• Task description
Find the lines holding the string "they" in the data, then copy all of them.

• Records shown
+ + + + +
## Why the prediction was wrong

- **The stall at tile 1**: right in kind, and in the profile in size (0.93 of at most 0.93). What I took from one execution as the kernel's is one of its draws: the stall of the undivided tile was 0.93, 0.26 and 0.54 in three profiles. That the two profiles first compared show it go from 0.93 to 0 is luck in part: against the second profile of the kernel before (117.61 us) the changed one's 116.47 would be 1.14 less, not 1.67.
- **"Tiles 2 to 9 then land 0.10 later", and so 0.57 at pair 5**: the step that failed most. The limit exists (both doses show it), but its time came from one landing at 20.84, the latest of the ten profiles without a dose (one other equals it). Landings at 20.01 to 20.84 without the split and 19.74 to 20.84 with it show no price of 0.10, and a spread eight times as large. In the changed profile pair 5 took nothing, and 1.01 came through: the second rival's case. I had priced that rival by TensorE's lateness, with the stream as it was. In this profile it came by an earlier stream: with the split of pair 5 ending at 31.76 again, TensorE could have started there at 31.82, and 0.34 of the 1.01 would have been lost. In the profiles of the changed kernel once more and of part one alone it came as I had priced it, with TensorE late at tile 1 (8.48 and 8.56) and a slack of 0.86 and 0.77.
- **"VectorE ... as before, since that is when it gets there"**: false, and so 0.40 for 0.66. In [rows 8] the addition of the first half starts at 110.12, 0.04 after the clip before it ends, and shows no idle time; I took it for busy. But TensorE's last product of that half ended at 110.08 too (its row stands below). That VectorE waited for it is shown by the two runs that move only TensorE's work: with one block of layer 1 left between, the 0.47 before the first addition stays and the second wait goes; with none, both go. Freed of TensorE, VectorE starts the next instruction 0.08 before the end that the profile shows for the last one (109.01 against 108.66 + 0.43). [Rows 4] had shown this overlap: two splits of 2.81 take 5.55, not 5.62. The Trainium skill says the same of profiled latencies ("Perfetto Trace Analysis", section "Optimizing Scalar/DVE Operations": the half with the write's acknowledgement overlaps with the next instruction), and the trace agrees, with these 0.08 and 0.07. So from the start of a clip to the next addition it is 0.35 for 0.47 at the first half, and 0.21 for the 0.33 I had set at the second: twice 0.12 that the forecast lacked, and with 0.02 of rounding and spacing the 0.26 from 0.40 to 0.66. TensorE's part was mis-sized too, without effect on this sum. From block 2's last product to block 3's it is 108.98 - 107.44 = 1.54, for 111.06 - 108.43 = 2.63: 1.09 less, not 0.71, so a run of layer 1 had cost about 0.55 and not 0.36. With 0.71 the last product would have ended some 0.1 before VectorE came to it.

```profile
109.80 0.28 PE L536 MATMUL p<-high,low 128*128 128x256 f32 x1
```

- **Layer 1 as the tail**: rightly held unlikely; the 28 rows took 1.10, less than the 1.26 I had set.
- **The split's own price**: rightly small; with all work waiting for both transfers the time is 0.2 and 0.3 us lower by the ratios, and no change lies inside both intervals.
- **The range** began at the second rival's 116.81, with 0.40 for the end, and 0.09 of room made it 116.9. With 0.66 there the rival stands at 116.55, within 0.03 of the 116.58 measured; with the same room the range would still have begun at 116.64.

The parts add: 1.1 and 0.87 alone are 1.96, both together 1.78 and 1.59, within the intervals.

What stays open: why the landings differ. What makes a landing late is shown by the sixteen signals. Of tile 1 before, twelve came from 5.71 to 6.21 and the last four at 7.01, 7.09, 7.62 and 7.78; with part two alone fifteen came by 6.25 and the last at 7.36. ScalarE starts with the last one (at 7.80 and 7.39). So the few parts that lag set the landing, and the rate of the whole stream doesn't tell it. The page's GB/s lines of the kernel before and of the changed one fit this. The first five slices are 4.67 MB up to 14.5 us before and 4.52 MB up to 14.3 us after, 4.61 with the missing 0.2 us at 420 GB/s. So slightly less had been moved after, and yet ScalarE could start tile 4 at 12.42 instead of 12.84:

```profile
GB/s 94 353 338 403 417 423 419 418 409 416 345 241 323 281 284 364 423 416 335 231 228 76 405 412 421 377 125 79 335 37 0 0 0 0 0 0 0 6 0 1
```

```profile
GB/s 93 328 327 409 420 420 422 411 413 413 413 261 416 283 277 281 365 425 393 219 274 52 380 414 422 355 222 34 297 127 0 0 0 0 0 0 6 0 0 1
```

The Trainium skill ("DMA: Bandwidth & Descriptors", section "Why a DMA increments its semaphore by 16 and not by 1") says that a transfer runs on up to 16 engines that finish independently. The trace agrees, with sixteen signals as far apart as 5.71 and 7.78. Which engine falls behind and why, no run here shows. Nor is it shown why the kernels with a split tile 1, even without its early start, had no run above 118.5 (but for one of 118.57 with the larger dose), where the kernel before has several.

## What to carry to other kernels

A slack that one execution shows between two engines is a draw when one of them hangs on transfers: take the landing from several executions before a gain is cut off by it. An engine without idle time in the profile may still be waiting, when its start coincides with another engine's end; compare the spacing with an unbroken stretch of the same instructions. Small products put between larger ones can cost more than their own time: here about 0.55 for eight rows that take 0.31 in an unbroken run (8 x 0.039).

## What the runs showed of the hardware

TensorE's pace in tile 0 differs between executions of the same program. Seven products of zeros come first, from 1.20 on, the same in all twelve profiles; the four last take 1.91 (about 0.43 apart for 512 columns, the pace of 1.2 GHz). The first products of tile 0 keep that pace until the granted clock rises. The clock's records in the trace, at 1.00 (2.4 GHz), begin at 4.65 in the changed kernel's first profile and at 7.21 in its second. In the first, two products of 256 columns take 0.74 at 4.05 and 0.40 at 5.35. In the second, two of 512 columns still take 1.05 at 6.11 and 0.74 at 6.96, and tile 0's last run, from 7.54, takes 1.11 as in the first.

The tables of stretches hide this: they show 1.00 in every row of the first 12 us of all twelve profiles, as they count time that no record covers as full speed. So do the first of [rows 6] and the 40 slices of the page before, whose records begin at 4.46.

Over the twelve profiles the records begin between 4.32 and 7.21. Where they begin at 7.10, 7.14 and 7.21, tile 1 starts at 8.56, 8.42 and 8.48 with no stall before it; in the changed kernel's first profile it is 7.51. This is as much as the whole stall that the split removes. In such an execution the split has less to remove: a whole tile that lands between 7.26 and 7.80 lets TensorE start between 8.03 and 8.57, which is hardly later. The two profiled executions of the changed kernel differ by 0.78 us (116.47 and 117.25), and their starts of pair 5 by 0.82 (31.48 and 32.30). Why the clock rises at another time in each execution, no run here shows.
+ + + + +
• Written solution
The tables of stretches hide this: they show 1.00 in every row of the first 12 us of all twelve profiles, as they count time that no record covers as full speed. So do the first of [rows 6] and the 40 slices of the page before, whose records begin at 4.46.
Over the twelve profiles the records begin between 4.32 and 7.21. Where they begin at 7.10, 7.14 and 7.21, tile 1 starts at 8.56, 8.42 and 8.48 with no stall before it; in the changed kernel's first profile it is 7.51. This is as much as the whole stall that the split removes. In such an execution the split has less to remove: a whole tile that lands between 7.26 and 7.80 lets TensorE start between 8.03 and 8.57, which is hardly later. The two profiled executions of the changed kernel differ by 0.78 us (116.47 and 117.25), and their starts of pair 5 by 0.82 (31.48 and 32.30). Why the clock rises at another time in each execution, no run here shows.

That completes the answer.